Карты у них нет. Он понятия не имеет, что ждет их в пути. Они молча едут дальше.
Он поглядывает через плечо. Мальчик уснул, обняв Боливара за шею. Он смотрит псу в глаза. «Стереги его», – говорит он, не произнося ни слова. Ледяные янтарные глаза смотрят на него в ответ, не мигая.
Он знает, что пес его не любит. Но, может, пес не любит никого; может, любовь ему не по сердцу. Какое вообще имеет значение любовь ли, обожание ли по сравнению с преданностью?
– Он уснул, – говорит он Инес тихонько. И далее: – Простите, что с вами еду я. Вы бы предпочли брата, верно?
Инес пожимает плечами.
– Я знала, что он меня подведет. Он, вероятно, самый эгоистичный человек на свете.
Она впервые критикует кого-то из братьев в его присутствии – и впервые на его стороне.
– Живя в «Ла Резиденсии», делаешься самовлюбленным, – добавляет она.
Он ждет продолжения – о «Ла Резиденсии», о ее братьях, но она все сказала.
– Я никогда не решался спросить, – говорит он. – Почему вы приняли мальчика? В день нашей встречи вы, мне кажется, нас сильно невзлюбили.
– Все случилось слишком внезапно, слишком неожиданно. Вы взялись из ниоткуда.
– Все великие дары даются из ниоткуда. Вам это должно быть известно.
Правда ли это? Правда ли великие дары появляются из ниоткуда? С чего он вообще это сказал?
– Вы и впрямь думаете, – говорит Инес (и он отчетливо слышит, с каким чувством она произносит эти слова), – вы и впрямь думаете, что я не хотела себе ребенка? Каково это, по-вашему, – сидеть взаперти в «Ла Резиденсии»?
Он теперь понимает, что́ это за чувство: ожесточение.
– Понятия не имею, каково это. Я никогда не понимал «Ла Резиденсию» и того, как вы там очутились.
Она не слышит вопроса – или не считает нужным отвечать.
– Инес, – говорит он, – позвольте в последний раз спросить: вы уверены, что хотите этого – бежать от жизни, которую знаете, лишь потому, что ребенок не ладит со своим учителем?
Она молчит.
– Это не по вам жизнь – жизнь в бегах, – продолжает он. – Она и мне не подходит. А мальчик же может убегать лишь до поры до времени. Рано или поздно он вырастет и примирится с обществом.
Губы у нее сжимаются. Она яростно вперяется во тьму впереди.
– Подумайте об этом, – говорит он в заключение. – Хорошенько подумайте.
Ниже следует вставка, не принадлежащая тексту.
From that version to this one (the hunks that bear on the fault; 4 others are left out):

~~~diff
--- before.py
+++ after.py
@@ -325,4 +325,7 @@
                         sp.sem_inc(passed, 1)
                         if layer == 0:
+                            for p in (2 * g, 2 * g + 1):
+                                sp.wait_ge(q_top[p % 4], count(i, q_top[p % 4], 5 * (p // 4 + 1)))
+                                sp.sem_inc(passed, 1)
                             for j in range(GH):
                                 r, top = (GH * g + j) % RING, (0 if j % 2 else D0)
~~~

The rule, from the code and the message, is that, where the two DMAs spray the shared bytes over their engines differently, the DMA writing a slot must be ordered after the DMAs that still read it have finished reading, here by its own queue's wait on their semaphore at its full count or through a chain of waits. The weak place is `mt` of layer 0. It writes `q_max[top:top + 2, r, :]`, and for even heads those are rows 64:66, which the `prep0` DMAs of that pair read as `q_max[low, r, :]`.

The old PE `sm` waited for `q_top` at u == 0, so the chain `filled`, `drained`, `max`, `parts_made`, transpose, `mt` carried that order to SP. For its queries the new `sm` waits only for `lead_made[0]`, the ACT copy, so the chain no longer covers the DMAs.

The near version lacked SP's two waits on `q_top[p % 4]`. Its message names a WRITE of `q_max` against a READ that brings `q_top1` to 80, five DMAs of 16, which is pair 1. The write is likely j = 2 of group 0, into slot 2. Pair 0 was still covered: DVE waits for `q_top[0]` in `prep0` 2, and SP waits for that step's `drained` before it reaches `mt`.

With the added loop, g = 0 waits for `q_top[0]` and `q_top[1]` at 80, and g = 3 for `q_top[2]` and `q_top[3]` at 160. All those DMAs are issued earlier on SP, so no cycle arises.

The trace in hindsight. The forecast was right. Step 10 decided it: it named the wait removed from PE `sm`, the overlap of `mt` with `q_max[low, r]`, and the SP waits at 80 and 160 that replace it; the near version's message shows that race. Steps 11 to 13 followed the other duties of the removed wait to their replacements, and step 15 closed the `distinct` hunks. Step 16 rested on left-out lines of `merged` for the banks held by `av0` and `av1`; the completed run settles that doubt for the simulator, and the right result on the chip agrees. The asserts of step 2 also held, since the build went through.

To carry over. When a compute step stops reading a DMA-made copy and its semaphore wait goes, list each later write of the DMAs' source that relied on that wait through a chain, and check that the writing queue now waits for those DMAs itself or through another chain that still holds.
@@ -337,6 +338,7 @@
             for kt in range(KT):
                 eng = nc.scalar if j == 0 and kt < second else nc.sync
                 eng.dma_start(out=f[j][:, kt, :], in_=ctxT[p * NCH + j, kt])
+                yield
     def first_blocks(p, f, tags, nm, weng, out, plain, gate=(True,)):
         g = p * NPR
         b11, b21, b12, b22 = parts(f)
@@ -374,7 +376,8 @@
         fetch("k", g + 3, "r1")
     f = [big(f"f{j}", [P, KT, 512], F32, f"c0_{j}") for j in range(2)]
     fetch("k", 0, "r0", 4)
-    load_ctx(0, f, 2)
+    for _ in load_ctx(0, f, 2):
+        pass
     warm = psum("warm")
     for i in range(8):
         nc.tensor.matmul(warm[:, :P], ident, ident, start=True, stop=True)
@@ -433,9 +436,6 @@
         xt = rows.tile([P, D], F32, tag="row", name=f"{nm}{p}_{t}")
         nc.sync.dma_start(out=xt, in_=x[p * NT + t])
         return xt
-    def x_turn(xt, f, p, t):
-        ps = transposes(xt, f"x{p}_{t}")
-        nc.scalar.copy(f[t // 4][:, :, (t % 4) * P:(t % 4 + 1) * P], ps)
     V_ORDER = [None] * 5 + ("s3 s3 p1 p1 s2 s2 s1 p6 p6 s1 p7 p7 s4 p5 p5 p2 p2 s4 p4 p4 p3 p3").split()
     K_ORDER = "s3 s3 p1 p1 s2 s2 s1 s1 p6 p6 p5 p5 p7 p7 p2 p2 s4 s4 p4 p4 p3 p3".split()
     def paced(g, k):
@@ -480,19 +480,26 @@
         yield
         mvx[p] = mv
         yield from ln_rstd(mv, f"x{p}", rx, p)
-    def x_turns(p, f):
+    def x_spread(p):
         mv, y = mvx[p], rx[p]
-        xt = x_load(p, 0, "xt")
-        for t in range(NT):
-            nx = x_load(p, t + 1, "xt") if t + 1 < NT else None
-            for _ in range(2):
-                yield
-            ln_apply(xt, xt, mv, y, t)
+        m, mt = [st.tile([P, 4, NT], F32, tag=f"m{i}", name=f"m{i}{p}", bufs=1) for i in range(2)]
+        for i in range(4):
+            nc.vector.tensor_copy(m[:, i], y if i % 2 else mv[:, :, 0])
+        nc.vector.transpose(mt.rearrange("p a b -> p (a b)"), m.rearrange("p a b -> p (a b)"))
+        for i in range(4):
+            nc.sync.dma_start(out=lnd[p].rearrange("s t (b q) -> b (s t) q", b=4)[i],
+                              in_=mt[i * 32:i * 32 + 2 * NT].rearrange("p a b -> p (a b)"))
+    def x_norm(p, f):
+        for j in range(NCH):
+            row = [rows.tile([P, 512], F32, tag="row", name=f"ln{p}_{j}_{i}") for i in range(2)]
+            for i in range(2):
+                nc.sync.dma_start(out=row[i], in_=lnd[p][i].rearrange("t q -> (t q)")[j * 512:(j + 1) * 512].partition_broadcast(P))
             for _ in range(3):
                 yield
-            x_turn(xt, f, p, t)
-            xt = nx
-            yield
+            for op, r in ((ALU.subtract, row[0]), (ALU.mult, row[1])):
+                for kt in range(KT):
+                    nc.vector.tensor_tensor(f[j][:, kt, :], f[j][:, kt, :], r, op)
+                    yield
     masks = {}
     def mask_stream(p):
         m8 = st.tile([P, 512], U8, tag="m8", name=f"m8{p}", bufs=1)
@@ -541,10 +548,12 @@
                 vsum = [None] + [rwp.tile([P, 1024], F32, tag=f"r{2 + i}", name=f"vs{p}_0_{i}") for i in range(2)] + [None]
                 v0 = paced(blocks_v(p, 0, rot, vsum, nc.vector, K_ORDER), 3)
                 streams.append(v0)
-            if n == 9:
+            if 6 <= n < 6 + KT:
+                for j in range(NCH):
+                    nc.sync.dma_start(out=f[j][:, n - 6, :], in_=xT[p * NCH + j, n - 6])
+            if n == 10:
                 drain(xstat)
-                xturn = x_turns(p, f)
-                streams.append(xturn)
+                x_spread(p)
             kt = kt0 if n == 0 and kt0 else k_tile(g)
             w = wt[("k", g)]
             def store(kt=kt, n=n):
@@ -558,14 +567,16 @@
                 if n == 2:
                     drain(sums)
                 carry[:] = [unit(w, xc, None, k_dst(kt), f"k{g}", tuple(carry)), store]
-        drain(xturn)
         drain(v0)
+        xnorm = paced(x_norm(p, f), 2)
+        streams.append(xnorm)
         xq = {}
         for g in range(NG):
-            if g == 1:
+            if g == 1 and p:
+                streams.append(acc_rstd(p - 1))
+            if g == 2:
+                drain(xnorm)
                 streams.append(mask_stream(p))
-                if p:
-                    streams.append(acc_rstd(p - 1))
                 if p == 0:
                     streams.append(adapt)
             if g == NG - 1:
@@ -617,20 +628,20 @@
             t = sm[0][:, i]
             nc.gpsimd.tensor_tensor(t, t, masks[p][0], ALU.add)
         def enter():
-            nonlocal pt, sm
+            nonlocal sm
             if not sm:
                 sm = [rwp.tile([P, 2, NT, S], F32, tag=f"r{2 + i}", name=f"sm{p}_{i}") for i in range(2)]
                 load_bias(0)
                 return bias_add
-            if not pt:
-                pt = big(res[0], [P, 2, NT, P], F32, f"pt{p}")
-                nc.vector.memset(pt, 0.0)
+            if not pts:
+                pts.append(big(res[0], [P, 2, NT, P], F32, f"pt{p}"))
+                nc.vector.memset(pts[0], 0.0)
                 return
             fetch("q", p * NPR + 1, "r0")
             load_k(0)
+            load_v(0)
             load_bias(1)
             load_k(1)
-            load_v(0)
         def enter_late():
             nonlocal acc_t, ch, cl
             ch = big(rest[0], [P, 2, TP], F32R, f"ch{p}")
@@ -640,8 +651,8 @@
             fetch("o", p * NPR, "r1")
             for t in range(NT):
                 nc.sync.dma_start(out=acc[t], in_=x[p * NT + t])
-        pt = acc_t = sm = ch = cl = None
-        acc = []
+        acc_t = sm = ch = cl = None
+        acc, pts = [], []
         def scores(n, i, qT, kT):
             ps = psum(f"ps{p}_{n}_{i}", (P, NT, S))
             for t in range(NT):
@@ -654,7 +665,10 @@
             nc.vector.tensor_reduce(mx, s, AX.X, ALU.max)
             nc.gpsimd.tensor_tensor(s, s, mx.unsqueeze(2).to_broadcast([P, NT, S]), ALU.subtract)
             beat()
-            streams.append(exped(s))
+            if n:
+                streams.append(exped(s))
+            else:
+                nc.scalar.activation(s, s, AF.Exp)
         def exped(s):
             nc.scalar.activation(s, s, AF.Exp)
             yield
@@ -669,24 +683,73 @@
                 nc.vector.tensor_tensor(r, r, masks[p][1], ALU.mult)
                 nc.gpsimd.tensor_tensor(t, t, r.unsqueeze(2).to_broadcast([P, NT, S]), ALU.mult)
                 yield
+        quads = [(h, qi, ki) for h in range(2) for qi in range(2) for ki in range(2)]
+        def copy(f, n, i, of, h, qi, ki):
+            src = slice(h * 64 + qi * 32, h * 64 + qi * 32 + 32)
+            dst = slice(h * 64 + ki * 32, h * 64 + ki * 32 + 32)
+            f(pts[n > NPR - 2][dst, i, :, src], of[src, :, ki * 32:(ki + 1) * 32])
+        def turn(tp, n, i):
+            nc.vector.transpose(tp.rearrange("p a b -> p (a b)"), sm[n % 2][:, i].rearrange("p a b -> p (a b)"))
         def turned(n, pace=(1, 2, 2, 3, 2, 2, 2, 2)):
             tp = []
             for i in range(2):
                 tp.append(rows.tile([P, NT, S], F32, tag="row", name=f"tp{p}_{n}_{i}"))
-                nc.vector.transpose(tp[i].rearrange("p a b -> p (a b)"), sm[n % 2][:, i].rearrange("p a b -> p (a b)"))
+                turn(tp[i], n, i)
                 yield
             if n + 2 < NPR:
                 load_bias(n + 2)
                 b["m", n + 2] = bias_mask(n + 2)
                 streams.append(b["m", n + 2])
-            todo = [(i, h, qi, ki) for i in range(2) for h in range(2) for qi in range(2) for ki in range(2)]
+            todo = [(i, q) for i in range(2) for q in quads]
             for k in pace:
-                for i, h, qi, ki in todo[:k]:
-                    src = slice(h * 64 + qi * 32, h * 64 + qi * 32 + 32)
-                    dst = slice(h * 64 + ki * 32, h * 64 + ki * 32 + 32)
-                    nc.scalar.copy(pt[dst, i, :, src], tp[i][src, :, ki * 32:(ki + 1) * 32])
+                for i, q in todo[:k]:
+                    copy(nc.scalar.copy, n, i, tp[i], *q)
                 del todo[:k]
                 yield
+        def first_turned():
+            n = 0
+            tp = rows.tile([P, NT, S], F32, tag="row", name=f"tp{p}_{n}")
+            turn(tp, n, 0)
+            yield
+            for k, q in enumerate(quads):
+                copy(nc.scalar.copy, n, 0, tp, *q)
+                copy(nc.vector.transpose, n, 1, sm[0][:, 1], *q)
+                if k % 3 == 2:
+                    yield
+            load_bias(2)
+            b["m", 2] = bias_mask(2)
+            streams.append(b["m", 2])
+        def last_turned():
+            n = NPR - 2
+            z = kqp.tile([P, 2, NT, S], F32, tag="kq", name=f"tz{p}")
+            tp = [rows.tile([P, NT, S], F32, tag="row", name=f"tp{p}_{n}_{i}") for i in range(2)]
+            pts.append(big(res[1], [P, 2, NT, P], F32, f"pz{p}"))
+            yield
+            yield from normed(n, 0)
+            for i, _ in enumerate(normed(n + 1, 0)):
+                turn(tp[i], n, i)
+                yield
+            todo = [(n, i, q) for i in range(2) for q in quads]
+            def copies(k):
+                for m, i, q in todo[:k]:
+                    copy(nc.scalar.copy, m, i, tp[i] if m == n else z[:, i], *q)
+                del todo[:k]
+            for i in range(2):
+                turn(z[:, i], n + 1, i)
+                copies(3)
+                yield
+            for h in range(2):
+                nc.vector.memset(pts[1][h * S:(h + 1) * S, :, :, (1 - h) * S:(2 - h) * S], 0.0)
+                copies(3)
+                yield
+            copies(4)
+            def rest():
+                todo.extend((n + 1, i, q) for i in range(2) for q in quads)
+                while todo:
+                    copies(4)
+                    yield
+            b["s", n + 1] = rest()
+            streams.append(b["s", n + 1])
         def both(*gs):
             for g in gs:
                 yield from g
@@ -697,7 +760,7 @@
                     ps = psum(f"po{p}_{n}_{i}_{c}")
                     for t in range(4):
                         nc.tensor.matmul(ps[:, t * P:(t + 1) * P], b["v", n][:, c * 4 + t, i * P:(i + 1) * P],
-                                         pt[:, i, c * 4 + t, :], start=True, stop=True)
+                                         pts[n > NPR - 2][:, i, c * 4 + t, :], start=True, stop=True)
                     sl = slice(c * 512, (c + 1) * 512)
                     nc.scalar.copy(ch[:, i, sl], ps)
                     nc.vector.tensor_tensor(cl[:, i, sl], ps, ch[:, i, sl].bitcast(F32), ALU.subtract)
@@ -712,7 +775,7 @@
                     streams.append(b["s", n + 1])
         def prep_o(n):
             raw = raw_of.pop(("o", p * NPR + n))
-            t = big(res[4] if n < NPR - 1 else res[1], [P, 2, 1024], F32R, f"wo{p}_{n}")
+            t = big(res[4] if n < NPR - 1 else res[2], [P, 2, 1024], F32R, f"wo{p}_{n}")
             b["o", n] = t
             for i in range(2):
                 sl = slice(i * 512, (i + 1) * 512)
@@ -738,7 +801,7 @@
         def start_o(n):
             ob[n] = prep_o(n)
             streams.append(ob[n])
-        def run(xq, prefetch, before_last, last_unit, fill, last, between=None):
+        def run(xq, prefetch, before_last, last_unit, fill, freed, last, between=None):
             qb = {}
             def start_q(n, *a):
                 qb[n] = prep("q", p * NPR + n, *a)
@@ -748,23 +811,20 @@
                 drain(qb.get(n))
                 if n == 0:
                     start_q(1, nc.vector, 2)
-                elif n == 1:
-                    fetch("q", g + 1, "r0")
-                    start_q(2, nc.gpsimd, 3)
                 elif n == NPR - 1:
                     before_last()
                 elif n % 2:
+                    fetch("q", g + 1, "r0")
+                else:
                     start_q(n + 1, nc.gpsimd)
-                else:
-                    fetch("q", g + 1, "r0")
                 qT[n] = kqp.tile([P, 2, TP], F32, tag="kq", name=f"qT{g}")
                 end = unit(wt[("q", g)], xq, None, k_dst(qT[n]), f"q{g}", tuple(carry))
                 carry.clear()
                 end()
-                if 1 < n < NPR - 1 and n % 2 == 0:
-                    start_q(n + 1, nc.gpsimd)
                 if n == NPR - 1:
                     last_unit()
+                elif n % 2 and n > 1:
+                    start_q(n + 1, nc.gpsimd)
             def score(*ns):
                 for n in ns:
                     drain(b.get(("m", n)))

Но что бы вы ни решили, будьте уверены: я последую, – он умолкает, не дает вырваться словам, которые просятся наружу, – я последую за вами на край света.
– Я не хочу, чтобы он кончил тем же, что и мои братья, – говорит Инес так тихо, что он силится расслышать. – Не хочу, чтобы он стал конторским служащим или учителем, как сеньор Леон. Я хочу, чтобы он чего-то добился в жизни.
– Уверен, он добьется. Он исключительный ребенок с исключительным будущим. Мы оба это понимаем.